Would you recommend using DataCamp to other people who need to help teach their colleagues? Why?
Yeah, definitely! It makes R less intimidating. R is difficult, statistics are difficult, so at least we should try and make the exercises fun and rewarding! I found that creating my own set of exercises on DataCamp was really useful for when I gave trainings. And if you lack the time to develop your own exercises, you can still use sample exercises from other DataCamp courses with the Teach editor.
How has DataCamp been useful?
It has helped me introduce the tidyverse into my routines! As I mentioned earlier, tidyverse packages are built according to quite a different, "data-scientific" kind of logic. I needed to be able to get into that logic to really use them in a day-to-day manner. For instance, I had been aware of the existence of ggplot for a while, but when you know how to do things a certain way, it is hard to really change and adopt new workflows, even if they are more efficient in the long run. And teaching myself through DataCamp, I was able to practice these packages in a simple way, and then was able to use them in my day-to-day work. Just being aware that these packages existed wasn't enough—I had to really practice in order to make a change.
What skills have you been able to put to use that you first learned on DataCamp?
I've been learning dplyr from scratch, though now I use it in my everyday work and I show it to anyone coming to me asking for help with their own data. More generally, I use a lot of what I learned from various courses about the tidyverse (especially ggplot2 and tidyr) and also use techniques for development, from the course about functions for instance. I also liked the course about RStudio by Garrett Grolemund, which I thought was quite original. I have been using RStudio for quite a while, but there were some things in that course that I didn't know, and they enriched my use of RStudio.
Can you give an example of a cool project you're working on?
I've been working with Shiny a lot, and I think it quite changed the way I can share my work with people. As I mentioned earlier, some of the people I work with are really not into coding, and although it would be more efficient to teach them how to fish than to give them a fish, I have to find means to help them anyway. Shiny apps have been a great help in doing this, especially since the conglomerate of labs I'm part of have purchased a Shiny Pro Server license, so that I have been able to deploy my apps on the web.
One of them, for instance, is an app that helps people doing wavelet transforms. Some of my colleagues work on environmental time series or spatial series (along rivers, for instance), so they are interested in the ability to analyze them in a scale-related way. Wavelet transforms, as signal processing methods, provide results which are quite descriptive, so it is really helpful to be able to parameterize them through a Shiny app, to zoom in on some details and so on.

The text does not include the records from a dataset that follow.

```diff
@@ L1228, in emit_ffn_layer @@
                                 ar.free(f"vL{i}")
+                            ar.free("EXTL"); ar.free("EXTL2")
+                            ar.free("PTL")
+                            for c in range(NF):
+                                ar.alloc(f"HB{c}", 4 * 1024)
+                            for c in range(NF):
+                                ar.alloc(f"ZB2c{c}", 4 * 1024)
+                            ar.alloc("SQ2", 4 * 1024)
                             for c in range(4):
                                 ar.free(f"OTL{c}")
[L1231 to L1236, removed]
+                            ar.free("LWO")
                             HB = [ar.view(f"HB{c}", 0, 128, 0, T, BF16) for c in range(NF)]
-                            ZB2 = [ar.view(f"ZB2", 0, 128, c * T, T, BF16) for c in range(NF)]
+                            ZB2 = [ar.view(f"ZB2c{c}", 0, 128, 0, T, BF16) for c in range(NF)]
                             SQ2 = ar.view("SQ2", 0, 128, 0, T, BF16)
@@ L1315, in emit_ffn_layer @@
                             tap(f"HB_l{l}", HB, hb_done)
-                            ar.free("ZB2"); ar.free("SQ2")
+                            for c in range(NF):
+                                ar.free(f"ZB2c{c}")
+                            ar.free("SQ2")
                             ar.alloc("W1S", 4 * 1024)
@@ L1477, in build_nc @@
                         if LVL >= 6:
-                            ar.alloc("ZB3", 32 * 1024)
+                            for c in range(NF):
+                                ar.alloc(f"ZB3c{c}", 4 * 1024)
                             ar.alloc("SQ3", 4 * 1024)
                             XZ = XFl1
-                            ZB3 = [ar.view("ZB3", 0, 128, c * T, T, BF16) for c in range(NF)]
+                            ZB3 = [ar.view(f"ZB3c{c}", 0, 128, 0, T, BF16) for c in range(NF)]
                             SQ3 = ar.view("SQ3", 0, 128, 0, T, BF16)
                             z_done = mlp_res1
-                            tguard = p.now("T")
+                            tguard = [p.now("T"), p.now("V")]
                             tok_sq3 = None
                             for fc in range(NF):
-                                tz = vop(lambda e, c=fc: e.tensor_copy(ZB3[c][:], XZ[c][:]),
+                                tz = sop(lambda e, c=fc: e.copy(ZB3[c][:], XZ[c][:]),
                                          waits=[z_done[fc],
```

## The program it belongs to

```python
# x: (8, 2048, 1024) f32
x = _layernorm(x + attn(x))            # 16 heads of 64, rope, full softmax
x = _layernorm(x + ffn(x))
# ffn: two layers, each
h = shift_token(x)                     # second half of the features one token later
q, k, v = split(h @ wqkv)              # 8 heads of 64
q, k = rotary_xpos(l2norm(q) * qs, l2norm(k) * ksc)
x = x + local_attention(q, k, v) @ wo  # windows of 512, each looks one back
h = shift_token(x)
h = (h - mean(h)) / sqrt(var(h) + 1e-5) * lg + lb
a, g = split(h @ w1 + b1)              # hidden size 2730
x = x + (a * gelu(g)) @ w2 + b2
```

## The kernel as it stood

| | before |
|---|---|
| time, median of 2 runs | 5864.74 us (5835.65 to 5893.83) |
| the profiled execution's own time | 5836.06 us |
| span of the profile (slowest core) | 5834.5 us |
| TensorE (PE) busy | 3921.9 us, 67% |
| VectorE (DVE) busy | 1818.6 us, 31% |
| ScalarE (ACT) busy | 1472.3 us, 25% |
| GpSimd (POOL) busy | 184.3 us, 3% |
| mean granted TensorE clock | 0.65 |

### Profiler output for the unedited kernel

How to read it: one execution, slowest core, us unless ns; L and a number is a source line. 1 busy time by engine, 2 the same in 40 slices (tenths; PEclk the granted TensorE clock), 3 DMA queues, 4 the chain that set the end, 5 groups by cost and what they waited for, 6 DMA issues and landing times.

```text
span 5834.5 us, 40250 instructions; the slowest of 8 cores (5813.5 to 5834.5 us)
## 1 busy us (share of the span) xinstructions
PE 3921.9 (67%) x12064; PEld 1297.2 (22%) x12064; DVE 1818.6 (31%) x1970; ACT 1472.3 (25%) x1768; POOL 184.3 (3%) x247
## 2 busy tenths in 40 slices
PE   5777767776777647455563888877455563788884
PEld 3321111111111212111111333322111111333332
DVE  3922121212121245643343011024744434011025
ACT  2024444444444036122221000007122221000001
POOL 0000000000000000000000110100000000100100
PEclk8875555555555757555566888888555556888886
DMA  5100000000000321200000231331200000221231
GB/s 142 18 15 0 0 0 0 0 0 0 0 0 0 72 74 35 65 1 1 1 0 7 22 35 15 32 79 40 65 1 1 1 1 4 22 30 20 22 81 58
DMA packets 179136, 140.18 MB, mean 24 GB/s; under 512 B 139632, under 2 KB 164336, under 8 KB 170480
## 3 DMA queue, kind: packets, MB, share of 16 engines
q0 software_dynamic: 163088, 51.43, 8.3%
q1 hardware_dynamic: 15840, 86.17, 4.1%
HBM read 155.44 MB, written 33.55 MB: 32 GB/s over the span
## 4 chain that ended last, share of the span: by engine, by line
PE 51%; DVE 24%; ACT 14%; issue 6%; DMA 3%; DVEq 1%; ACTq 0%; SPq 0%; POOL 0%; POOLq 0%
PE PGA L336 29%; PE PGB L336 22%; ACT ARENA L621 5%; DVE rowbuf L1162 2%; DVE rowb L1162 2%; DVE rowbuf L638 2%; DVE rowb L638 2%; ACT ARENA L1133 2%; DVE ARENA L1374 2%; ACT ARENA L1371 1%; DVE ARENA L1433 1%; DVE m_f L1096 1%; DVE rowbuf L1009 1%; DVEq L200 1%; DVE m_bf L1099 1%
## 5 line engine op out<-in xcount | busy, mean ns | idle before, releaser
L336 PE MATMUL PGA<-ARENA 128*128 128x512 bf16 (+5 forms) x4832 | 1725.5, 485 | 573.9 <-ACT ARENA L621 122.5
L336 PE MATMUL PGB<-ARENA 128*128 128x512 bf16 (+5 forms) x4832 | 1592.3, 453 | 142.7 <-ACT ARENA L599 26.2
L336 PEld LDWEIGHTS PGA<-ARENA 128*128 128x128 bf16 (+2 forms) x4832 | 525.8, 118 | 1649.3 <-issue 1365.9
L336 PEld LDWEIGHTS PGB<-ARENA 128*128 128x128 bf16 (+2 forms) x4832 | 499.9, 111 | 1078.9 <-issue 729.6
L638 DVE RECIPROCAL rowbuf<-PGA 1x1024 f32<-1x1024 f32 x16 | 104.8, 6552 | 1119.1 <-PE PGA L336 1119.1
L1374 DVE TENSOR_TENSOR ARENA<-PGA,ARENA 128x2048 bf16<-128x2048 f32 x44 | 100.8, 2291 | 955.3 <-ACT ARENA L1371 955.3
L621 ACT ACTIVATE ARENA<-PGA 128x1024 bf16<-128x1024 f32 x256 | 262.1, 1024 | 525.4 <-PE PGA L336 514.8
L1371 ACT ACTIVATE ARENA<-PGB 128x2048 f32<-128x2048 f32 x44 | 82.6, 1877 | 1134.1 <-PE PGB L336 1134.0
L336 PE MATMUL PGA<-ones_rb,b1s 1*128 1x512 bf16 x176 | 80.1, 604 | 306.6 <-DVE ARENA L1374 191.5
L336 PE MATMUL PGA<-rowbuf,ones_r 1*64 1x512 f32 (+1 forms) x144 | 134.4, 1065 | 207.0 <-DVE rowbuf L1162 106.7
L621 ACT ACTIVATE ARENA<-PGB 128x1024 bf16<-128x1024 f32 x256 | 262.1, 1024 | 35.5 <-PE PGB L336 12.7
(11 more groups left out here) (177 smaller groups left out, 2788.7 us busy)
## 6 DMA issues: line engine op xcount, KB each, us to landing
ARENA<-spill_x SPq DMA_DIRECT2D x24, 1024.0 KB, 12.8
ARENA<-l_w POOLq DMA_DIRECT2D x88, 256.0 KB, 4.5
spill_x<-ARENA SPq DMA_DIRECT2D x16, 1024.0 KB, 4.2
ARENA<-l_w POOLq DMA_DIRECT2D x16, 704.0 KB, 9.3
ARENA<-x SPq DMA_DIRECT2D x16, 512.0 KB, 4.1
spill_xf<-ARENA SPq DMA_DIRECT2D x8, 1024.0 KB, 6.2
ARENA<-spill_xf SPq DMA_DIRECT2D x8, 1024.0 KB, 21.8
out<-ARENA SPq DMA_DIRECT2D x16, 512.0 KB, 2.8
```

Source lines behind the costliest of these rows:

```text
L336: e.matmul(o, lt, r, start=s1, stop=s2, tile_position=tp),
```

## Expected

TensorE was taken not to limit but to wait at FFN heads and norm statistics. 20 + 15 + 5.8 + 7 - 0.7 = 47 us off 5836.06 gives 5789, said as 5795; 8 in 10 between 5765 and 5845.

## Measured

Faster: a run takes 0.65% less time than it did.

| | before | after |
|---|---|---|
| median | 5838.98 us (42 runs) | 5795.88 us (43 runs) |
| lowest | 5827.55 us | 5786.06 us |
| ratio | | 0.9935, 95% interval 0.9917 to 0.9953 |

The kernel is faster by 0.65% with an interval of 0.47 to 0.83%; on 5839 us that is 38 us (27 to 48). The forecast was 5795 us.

I also made an app that that helps people produce graphics. They upload their datasets and then they can generate and parameterize ggplot commands through the Shiny app. Actually, the app provides not only the graphic but also provides the command lines that produce it, so I hope providing this app isn't too contradictory with the fact that I am also trying to teach people how to use R and ggplot2 themselves! Anyway, it can be useful to people who are not used to R and who have no special wish to learn it (and although I find this really unsettling, I have learned to accept and respect their choice!).
What advice do you have on people just starting out?
Not to be afraid to spend some time on it. I usually don't teach R to students, but rather to my colleagues, and in a way they are the most difficult of course attendees because they want to be efficient right afterwards. But however you do it, it takes some time to really be able to do data science in an efficient way. My first advice would be not to be too impatient because the time you invest in learning and practicing your R-skills is never lost!